File "/opt/tiger/test_merlin_demo/src/train_iter.py", line 419, in forward_context
z = predictor(z, masks_enc, masks_pred)
File "/usr/local/lib/python3.7/dist-packages/torch/nn/modules/module.py", line 1118, in _call_impl
return forward_call(*input, **kwargs)
File "/usr/local/lib/python3.7/dist-packages/torch/nn/parallel/distributed.py", line 892, in forward
output = self.module(*inputs[0], **kwargs[0])
File "/usr/local/lib/python3.7/dist-packages/torch/nn/modules/module.py", line 1118, in _call_impl
return forward_call(*input, **kwargs)
File "/opt/tiger/test_merlin_demo/src/models/vision_transformer.py", line 319, in forward
x = blk(x)
File "/usr/local/lib/python3.7/dist-packages/torch/nn/modules/module.py", line 1118, in _call_impl
return forward_call(*input, **kwargs)
File "/opt/tiger/test_merlin_demo/src/models/vision_transformer.py", line 170, in forward
x = x + self.drop_path(self.mlp(self.norm2(x)))
File "/usr/local/lib/python3.7/dist-packages/torch/nn/modules/module.py", line 1118, in _call_impl
return forward_call(*input, **kwargs)
File "/opt/tiger/test_merlin_demo/src/models/vision_transformer.py", line 118, in forward
x = self.fc1(x)
File "/usr/local/lib/python3.7/dist-packages/torch/nn/modules/module.py", line 1118, in _call_impl
return forward_call(*input, **kwargs)
File "/usr/local/lib/python3.7/dist-packages/torch/nn/modules/linear.py", line 103, in forward
return F.linear(input, self.weight, self.bias)
File "/usr/local/lib/python3.7/dist-packages/torch/nn/functional.py", line 1848, in linear
return torch._C._nn.linear(input, weight, bias)
RuntimeError: CUDA out of memory.

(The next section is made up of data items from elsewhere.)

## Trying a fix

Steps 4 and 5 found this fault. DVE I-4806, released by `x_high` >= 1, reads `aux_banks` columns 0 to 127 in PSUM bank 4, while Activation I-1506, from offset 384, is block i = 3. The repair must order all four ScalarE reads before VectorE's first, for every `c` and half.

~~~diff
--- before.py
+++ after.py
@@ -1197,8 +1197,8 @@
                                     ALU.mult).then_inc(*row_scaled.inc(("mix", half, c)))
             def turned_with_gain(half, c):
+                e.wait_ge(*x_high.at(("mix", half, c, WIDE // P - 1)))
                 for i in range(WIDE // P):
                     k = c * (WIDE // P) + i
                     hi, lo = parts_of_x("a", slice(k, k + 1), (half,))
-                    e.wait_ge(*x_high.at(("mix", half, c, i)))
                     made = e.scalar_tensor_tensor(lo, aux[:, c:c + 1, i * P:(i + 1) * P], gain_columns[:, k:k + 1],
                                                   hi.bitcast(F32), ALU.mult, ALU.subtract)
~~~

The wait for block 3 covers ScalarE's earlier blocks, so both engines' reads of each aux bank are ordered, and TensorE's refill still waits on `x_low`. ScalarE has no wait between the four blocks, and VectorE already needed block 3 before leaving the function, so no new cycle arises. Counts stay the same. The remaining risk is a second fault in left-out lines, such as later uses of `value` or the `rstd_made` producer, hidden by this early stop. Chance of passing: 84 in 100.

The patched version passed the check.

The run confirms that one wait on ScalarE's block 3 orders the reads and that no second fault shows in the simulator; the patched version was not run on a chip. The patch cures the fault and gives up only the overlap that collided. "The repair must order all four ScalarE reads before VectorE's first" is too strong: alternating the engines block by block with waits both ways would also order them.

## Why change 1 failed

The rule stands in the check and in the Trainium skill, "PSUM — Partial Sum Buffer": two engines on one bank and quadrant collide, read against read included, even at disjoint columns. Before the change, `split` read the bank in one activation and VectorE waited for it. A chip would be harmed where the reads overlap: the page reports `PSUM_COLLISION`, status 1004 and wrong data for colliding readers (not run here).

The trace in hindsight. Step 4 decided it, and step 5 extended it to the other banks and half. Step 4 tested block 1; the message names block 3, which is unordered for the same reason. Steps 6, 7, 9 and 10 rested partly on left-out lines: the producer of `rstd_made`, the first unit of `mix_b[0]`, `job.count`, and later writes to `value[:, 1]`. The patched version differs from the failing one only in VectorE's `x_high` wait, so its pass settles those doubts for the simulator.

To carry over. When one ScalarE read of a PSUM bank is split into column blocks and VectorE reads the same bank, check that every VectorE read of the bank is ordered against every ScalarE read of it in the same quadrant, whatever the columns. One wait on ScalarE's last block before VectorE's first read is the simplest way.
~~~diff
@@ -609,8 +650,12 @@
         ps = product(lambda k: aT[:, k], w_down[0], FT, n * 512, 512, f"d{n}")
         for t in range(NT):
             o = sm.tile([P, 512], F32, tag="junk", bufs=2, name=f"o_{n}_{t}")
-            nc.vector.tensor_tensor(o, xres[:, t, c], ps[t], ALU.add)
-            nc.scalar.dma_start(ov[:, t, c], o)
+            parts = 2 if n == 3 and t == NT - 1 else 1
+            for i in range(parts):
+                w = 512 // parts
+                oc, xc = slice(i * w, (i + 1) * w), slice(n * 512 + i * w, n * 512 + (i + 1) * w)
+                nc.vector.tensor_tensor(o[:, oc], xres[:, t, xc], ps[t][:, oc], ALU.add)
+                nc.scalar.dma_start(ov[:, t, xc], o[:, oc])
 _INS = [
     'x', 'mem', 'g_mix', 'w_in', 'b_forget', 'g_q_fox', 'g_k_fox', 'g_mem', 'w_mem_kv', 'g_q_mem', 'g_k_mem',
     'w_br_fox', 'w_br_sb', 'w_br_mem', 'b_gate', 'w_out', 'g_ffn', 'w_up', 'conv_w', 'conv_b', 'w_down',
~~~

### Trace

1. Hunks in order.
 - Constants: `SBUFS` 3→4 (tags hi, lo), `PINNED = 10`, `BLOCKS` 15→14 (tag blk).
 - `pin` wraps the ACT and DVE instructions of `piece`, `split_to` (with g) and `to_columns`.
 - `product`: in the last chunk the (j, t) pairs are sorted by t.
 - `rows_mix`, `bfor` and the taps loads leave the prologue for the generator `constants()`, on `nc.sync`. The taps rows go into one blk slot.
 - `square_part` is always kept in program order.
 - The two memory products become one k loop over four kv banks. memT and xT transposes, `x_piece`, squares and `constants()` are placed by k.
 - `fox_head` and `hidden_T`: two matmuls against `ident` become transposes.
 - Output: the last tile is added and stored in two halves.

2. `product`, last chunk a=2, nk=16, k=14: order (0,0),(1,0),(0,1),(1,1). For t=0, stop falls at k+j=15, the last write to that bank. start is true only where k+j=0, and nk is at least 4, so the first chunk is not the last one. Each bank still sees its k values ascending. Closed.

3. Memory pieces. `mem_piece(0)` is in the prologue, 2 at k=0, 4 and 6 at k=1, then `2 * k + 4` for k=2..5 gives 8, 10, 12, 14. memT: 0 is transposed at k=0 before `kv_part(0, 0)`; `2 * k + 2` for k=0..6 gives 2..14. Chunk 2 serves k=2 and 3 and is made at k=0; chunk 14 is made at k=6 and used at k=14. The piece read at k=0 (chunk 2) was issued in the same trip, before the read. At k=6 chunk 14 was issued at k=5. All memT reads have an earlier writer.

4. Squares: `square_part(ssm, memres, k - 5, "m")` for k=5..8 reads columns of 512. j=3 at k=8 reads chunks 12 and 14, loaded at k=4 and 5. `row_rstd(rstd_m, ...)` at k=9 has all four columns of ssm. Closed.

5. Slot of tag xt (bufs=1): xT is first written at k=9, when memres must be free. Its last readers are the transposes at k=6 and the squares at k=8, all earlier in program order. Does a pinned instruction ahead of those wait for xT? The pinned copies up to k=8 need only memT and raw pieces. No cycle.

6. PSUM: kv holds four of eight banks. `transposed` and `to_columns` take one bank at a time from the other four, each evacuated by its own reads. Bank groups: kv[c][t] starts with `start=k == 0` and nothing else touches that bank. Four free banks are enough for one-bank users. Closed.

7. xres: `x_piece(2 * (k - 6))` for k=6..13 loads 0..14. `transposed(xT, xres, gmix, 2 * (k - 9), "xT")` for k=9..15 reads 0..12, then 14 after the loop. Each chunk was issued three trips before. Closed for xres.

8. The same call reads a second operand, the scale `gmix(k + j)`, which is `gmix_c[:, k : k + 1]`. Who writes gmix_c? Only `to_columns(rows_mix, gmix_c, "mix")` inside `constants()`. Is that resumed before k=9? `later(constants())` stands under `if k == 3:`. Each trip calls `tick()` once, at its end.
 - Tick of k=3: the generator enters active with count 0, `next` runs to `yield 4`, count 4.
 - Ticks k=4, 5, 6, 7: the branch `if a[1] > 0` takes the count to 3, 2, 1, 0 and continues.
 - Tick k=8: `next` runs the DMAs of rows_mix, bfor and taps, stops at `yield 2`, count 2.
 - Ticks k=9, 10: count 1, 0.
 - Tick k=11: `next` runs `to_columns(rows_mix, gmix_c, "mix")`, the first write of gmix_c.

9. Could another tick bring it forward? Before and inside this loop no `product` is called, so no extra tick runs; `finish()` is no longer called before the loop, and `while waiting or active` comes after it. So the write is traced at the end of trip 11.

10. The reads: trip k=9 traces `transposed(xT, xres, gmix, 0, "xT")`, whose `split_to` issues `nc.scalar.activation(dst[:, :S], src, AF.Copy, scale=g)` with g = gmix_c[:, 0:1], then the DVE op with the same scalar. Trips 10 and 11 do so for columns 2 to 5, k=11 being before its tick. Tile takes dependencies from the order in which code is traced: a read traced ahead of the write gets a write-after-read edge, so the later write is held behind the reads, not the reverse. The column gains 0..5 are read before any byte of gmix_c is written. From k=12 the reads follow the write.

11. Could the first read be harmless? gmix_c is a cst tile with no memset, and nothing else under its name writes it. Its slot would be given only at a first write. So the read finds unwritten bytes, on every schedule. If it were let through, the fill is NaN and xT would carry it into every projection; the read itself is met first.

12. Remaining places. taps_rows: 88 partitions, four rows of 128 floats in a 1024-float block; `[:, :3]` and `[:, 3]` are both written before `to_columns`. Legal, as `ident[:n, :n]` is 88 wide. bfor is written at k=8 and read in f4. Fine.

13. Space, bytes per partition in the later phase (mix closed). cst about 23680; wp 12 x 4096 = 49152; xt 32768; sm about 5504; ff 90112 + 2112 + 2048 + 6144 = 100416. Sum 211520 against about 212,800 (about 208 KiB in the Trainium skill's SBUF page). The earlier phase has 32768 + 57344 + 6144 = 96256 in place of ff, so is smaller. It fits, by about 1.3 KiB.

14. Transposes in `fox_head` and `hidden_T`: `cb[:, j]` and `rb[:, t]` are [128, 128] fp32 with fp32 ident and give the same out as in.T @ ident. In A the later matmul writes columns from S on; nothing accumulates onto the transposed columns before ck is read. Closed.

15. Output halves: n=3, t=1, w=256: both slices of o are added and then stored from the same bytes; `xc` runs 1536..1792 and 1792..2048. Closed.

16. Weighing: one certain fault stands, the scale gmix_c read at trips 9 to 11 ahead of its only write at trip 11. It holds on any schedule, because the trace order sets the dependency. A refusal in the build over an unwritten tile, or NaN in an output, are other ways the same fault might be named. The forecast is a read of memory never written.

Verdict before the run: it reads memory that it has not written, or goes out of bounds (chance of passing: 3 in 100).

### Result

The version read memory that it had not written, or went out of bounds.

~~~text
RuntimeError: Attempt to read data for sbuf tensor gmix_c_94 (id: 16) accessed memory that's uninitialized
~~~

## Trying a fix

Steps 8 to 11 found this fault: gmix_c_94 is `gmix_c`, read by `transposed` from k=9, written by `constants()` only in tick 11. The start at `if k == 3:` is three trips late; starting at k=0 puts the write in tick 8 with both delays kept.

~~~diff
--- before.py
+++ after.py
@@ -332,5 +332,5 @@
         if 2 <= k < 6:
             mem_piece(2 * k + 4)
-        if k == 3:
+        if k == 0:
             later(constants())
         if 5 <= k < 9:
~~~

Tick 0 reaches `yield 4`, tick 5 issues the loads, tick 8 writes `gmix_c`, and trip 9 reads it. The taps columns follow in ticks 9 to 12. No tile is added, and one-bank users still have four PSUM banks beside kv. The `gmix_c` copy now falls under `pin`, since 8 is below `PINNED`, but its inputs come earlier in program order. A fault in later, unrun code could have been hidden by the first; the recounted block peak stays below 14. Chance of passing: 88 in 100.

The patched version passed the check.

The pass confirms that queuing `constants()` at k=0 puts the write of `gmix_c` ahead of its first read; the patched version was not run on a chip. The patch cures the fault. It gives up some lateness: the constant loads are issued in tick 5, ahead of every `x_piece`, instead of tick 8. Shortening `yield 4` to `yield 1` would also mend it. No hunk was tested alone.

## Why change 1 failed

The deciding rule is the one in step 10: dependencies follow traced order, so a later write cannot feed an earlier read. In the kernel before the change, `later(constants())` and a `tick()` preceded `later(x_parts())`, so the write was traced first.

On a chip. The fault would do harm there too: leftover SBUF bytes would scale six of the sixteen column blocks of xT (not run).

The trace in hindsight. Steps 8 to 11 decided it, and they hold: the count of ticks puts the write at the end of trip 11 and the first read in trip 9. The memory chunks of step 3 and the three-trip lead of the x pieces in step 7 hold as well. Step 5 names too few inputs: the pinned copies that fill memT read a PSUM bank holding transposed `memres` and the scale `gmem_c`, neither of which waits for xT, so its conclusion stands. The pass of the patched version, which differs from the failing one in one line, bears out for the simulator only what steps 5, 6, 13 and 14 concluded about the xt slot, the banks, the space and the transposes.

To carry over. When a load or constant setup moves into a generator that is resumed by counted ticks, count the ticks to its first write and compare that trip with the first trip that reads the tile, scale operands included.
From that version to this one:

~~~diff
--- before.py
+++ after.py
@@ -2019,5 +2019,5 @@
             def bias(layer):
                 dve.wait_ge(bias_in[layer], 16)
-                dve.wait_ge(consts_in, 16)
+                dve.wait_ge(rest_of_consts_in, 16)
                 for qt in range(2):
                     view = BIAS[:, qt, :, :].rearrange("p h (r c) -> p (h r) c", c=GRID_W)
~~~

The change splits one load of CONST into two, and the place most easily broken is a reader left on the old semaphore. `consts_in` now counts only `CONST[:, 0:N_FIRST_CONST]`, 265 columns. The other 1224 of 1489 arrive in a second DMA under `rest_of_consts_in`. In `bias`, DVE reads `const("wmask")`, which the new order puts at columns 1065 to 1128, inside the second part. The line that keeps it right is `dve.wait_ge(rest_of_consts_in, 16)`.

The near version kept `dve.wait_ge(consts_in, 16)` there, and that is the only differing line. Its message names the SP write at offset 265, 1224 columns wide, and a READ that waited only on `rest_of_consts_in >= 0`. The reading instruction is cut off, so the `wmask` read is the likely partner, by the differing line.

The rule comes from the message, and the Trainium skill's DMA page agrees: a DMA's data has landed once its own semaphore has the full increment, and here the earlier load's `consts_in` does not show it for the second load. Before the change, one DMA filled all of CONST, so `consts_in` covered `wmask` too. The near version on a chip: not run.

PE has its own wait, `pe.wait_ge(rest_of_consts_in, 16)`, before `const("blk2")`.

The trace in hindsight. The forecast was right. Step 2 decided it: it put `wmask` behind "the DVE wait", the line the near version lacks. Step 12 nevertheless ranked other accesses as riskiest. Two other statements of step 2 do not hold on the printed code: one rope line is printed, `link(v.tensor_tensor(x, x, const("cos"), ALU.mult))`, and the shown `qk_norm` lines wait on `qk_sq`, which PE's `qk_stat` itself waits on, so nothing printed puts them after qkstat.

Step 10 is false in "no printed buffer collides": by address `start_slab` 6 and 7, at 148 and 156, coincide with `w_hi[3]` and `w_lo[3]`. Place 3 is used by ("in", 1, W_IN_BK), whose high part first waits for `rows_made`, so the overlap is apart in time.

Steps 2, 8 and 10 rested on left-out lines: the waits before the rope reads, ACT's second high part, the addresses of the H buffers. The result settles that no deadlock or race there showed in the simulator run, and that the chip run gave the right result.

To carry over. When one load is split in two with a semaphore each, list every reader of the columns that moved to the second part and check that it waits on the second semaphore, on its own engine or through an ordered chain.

Tried to allocate 204.00 MiB (GPU 7; 79.35 GiB total capacity; 70.82 GiB already allocated; 180.19 MiB free; 76.69 GiB reserved in total by PyTorch) If reserved memory is >> allocated memory try setting max_split_size_mb to avoid fragmentation. See documentation for Memory Management and PYTORCH_CUDA_ALLOC_CONF

Answer 3 · 2023-07-04T20:32:33.000Z

It's surprising that it's happening already more than an epoch into training. Not sure if there are other processes running on your GPU, but could you try changing enc_mask_scale to the range (0.7, 0.8)? This change should result in smaller context blocks, which will use less memory. I'm somewhat hopeful that this wouldn't require any hyperparam changes.

Answer 4 · 2023-07-05T03:42:14.000Z

Thank you very much. I will have a try.